» **Prompt**
Repeat, please, only the lines from the top of the data down to the line with "-615,9 +620,11 @@"; include both of those lines.
+ + + + + + +
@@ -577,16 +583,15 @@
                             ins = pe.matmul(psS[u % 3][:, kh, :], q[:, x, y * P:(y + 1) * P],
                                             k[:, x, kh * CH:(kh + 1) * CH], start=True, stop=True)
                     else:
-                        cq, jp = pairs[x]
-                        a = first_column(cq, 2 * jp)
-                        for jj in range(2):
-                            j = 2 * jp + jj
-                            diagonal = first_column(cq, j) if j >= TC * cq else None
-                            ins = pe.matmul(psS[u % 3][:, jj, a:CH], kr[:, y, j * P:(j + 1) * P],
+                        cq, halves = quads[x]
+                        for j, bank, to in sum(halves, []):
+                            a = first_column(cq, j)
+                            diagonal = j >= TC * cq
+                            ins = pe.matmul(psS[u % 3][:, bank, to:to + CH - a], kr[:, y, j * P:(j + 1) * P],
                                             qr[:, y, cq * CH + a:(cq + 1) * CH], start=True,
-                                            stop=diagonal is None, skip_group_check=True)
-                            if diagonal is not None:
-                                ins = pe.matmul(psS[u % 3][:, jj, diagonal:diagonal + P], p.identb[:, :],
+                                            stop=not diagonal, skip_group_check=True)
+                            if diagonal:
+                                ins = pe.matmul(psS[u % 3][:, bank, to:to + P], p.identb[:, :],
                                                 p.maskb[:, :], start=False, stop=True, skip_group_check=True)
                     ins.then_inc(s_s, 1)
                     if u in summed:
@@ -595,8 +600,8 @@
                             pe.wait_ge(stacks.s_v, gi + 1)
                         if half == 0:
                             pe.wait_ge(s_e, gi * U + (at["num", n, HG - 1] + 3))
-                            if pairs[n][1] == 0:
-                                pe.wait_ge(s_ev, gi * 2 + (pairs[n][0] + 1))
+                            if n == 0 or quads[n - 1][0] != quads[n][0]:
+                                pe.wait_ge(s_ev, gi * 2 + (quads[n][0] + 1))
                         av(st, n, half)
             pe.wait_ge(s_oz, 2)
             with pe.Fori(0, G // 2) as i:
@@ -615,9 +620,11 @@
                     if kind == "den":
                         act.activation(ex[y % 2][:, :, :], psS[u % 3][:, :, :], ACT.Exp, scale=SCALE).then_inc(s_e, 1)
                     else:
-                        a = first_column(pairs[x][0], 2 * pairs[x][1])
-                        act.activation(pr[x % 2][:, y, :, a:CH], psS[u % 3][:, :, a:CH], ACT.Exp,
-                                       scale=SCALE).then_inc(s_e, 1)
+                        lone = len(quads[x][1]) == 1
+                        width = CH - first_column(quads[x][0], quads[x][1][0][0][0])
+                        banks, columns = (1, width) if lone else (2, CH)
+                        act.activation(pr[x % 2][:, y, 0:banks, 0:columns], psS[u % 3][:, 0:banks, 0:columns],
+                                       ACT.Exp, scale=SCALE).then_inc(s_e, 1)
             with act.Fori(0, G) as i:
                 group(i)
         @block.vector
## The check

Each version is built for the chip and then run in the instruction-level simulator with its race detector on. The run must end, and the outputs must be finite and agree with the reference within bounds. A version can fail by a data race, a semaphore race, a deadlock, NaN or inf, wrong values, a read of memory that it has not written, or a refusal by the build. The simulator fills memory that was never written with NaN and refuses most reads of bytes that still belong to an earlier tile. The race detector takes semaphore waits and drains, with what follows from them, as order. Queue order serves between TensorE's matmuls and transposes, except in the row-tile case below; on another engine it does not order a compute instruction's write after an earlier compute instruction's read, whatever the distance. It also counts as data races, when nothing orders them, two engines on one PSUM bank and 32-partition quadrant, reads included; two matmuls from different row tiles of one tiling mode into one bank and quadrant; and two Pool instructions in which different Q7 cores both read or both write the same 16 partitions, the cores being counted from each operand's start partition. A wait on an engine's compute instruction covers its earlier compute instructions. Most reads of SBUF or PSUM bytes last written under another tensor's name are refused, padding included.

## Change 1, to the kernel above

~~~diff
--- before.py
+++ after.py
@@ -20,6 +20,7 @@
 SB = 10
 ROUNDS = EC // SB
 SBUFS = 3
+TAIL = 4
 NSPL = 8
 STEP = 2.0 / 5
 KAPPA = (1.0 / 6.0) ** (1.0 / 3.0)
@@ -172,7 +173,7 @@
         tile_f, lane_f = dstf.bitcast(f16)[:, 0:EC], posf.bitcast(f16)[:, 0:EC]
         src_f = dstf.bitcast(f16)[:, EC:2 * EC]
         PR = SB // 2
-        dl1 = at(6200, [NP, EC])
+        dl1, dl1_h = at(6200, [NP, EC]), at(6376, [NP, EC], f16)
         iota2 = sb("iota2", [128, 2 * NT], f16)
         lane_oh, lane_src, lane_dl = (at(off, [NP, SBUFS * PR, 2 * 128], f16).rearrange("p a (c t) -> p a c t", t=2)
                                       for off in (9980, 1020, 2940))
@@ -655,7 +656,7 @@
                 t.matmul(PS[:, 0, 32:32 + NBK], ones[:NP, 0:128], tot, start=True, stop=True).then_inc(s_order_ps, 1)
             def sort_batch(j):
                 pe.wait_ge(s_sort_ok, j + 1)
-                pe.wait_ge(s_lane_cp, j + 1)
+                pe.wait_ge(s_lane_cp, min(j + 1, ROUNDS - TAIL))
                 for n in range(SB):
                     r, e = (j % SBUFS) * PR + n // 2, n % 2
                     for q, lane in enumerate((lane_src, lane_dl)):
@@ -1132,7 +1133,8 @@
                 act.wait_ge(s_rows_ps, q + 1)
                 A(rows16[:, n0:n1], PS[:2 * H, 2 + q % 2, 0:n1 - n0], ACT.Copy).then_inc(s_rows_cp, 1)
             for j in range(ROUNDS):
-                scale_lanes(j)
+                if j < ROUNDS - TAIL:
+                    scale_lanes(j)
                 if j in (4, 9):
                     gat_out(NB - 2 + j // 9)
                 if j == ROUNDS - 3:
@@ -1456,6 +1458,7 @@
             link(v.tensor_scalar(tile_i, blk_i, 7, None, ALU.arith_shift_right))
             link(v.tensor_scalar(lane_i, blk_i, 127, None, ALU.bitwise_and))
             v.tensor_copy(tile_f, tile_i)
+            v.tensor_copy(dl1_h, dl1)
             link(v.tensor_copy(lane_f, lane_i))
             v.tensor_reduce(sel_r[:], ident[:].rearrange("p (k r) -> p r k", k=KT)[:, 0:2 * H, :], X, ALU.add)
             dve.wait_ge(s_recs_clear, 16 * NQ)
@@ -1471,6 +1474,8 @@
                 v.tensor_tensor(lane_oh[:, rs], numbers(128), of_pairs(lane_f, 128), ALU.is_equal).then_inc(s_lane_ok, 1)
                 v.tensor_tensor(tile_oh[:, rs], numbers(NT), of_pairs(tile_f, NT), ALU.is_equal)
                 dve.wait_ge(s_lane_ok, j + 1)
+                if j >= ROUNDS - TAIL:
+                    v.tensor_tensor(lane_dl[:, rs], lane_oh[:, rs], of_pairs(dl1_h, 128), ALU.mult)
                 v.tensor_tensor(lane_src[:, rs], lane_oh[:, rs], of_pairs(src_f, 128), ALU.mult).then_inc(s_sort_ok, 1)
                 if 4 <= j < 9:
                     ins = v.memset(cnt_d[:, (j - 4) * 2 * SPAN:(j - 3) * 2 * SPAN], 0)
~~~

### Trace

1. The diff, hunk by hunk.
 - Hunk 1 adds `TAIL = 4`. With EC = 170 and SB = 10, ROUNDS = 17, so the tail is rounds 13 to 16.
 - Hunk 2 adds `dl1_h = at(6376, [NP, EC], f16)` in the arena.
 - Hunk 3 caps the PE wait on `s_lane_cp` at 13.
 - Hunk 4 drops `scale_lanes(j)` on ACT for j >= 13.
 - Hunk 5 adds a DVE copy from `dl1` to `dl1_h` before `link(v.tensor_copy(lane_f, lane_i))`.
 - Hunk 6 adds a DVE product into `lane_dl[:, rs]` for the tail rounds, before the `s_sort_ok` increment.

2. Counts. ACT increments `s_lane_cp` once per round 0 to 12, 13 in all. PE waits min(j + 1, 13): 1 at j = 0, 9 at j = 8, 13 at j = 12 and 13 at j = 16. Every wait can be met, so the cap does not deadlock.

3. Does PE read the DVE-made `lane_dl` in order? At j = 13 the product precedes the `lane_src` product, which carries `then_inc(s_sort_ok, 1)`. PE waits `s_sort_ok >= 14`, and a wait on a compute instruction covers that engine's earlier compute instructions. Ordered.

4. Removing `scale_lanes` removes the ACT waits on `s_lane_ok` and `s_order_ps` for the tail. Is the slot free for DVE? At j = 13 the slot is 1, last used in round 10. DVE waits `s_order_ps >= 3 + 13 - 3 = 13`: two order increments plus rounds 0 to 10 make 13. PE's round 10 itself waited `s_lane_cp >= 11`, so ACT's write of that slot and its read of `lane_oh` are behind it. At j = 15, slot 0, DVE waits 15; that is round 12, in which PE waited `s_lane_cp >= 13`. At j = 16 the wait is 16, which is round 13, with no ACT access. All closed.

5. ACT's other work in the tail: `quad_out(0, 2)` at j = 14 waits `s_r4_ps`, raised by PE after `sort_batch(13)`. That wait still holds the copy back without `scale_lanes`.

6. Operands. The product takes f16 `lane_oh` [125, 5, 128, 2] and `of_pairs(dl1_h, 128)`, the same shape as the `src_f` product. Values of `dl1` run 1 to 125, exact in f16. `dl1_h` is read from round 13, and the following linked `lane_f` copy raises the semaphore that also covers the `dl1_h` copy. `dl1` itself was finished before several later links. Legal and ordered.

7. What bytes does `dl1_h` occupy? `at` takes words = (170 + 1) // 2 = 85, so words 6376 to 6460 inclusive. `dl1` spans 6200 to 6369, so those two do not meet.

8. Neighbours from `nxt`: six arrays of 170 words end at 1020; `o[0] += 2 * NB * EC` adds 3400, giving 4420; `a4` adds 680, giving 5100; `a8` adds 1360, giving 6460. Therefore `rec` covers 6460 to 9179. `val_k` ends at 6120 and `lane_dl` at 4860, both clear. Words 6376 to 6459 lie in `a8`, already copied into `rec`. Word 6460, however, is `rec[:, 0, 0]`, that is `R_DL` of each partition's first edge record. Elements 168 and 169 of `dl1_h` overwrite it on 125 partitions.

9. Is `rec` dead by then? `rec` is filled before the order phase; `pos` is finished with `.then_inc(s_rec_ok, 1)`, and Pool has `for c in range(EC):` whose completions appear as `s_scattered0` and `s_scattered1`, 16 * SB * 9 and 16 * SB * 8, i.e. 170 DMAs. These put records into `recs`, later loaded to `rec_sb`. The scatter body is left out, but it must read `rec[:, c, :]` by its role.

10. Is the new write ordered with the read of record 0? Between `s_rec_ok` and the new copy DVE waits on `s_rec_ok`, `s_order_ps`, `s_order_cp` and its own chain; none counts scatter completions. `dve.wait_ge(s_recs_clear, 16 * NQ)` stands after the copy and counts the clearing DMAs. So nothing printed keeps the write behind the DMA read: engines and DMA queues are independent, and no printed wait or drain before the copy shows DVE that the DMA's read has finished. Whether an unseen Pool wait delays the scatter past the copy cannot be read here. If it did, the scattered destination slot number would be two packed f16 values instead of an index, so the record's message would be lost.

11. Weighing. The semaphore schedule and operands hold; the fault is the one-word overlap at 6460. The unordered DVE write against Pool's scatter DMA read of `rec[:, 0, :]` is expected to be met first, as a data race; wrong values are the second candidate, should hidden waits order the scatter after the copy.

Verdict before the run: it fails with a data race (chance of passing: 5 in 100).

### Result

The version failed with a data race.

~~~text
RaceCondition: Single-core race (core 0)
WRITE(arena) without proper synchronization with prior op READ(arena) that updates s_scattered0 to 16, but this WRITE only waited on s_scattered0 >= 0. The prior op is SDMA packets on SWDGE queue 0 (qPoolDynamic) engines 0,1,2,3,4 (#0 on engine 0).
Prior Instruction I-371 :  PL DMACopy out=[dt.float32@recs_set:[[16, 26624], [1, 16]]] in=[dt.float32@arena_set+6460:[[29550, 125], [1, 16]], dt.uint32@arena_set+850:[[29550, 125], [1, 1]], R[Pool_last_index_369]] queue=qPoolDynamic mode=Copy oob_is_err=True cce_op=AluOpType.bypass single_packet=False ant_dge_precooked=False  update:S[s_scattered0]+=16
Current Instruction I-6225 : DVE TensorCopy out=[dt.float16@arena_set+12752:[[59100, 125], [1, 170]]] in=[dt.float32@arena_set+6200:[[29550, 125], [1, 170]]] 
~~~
+ + + + + + +
» **The answer**
@@ -577,16 +583,15 @@
                             ins = pe.matmul(psS[u % 3][:, kh, :], q[:, x, y * P:(y + 1) * P],
                                             k[:, x, kh * CH:(kh + 1) * CH], start=True, stop=True)
                     else:
-                        cq, jp = pairs[x]
-                        a = first_column(cq, 2 * jp)
-                        for jj in range(2):
-                            j = 2 * jp + jj
-                            diagonal = first_column(cq, j) if j >= TC * cq else None
-                            ins = pe.matmul(psS[u % 3][:, jj, a:CH], kr[:, y, j * P:(j + 1) * P],
+                        cq, halves = quads[x]
+                        for j, bank, to in sum(halves, []):
+                            a = first_column(cq, j)
+                            diagonal = j >= TC * cq
+                            ins = pe.matmul(psS[u % 3][:, bank, to:to + CH - a], kr[:, y, j * P:(j + 1) * P],
                                             qr[:, y, cq * CH + a:(cq + 1) * CH], start=True,
-                                            stop=diagonal is None, skip_group_check=True)
-                            if diagonal is not None:
-                                ins = pe.matmul(psS[u % 3][:, jj, diagonal:diagonal + P], p.identb[:, :],
+                                            stop=not diagonal, skip_group_check=True)
+                            if diagonal:
+                                ins = pe.matmul(psS[u % 3][:, bank, to:to + P], p.identb[:, :],
                                                 p.maskb[:, :], start=False, stop=True, skip_group_check=True)
                     ins.then_inc(s_s, 1)
                     if u in summed:
@@ -595,8 +600,8 @@
                             pe.wait_ge(stacks.s_v, gi + 1)
                         if half == 0:
                             pe.wait_ge(s_e, gi * U + (at["num", n, HG - 1] + 3))
-                            if pairs[n][1] == 0:
-                                pe.wait_ge(s_ev, gi * 2 + (pairs[n][0] + 1))
+                            if n == 0 or quads[n - 1][0] != quads[n][0]:
+                                pe.wait_ge(s_ev, gi * 2 + (quads[n][0] + 1))
                         av(st, n, half)
             pe.wait_ge(s_oz, 2)
             with pe.Fori(0, G // 2) as i:
@@ -615,9 +620,11 @@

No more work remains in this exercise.